Recurrent or bilateral disease should suggest myasthenia gravis.
Sequelae
Most patients with Bell palsy recover without any cosmetically obvious
deformities. Approximately 30% of patients, however, experience long-term
symptoms following the paralysis, and approximately 5% are left with an
unacceptably high degree of sequelae. Bell palsy sequelae include incomplete
motor regeneration, incomplete sensory regeneration, and aberrant
reinnervation of the facial nerve.
Incomplete motor regeneration
The largest portion of the facial nerve is composed of efferent fibers that
stimulate muscles of facial expression. Suboptimal regeneration of this portion
results in paresis of all or some of these facial muscles. This manifests as (1)
oral incompetence, (2) epiphora (excessive tearing), and (3) nasal obstruction.
Incomplete sensory regeneration
Dysgeusia or ageusia (impairment or loss of taste, respectively) may occur
with incomplete regeneration of the chorda tympani. Incomplete regeneration
of other afferent branches may result in dysesthesia (impairment of sensation
or disagreeable sensation to normal stimuli).

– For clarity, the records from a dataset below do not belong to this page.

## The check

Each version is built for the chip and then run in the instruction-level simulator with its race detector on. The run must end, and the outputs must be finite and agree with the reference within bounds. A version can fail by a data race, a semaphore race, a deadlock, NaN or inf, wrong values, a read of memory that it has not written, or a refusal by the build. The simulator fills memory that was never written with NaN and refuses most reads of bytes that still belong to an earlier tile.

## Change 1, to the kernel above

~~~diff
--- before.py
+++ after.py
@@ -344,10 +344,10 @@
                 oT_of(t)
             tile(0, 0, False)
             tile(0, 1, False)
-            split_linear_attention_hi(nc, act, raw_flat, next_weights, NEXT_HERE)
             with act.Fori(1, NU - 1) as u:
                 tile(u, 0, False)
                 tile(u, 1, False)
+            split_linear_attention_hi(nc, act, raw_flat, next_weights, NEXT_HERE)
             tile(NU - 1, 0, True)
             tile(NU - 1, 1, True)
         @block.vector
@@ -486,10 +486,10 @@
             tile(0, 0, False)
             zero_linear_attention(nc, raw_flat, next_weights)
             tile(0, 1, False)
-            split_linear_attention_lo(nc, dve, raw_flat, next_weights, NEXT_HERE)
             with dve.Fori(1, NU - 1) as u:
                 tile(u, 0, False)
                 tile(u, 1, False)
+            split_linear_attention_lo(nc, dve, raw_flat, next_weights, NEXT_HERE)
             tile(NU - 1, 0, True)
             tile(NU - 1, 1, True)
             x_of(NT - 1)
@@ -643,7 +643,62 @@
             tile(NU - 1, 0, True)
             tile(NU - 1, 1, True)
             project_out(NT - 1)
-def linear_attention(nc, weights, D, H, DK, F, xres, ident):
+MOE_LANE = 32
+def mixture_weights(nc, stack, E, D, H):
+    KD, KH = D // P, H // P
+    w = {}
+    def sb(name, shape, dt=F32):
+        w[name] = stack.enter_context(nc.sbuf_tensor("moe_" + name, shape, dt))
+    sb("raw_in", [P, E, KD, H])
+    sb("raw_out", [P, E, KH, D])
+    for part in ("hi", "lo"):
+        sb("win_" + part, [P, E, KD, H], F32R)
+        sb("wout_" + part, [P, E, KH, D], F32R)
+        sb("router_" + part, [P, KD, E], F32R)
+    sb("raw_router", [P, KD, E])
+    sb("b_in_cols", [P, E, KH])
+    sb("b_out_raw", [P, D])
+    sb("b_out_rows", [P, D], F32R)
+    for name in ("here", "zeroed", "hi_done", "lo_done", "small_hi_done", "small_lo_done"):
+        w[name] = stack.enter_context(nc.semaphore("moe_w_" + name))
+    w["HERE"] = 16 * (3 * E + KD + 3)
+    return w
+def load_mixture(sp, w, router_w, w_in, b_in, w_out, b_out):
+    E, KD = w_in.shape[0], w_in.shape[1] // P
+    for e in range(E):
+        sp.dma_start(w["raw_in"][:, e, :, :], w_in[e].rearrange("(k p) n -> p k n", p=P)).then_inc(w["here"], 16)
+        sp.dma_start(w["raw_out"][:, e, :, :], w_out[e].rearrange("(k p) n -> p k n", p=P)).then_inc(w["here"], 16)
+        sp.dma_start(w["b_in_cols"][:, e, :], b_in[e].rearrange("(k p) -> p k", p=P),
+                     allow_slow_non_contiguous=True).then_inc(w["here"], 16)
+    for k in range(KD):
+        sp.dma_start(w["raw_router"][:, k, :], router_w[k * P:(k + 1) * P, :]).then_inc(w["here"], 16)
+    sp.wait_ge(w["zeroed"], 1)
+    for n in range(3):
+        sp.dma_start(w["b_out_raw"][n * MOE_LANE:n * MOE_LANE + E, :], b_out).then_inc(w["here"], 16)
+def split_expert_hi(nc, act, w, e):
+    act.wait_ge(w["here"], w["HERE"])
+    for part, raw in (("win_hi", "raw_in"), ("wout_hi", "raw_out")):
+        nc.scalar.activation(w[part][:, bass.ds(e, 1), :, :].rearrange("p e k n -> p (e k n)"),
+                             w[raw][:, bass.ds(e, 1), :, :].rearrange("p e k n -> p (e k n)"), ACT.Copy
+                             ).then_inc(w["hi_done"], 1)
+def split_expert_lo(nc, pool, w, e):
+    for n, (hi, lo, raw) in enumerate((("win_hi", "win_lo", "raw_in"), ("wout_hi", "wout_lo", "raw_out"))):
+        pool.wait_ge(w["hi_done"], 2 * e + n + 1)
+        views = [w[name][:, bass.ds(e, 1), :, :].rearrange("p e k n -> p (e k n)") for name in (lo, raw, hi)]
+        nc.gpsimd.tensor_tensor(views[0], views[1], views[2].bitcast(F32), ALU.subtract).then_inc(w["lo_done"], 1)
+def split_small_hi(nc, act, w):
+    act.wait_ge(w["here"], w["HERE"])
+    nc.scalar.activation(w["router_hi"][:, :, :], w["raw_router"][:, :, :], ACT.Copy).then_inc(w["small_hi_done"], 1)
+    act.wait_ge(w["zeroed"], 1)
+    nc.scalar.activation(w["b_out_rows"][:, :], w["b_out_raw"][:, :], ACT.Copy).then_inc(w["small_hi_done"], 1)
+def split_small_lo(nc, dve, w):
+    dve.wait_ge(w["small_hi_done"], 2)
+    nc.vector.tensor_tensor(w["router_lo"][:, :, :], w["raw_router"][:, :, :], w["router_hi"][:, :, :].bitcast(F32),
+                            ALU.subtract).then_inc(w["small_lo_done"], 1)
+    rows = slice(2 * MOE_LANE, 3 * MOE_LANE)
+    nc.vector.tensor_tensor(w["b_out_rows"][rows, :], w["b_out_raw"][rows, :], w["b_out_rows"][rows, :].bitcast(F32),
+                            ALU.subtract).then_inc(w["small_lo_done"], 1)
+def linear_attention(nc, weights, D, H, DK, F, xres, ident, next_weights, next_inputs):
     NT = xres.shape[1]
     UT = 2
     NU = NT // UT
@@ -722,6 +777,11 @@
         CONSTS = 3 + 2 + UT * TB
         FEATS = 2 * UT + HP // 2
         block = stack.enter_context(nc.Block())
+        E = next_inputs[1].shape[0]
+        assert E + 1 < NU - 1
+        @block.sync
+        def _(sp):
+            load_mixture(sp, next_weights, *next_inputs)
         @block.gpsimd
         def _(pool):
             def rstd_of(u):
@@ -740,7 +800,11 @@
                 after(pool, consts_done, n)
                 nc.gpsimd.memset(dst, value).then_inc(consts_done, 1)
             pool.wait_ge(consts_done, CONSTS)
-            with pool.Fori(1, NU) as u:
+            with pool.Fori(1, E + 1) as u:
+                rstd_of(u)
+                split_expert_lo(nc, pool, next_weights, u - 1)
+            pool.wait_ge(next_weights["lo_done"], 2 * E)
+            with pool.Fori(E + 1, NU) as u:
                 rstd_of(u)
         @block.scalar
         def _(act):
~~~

Aberrant reinnervation of the facial nerve
During regeneration and repair of the facial nerve, some neural fibers may
take an unusual course and connect to neighboring muscle fibers. This
aberrant reconnection produces unusual neurologic pathways. When
voluntary movements are initiated, they are accompanied by involuntary
movements (eg, eye closure associated with lip pursing or mouth grimacing
that occurs during blinking of the eye). The condition in which involuntary
movements accompany voluntary movements is termed synkinesis.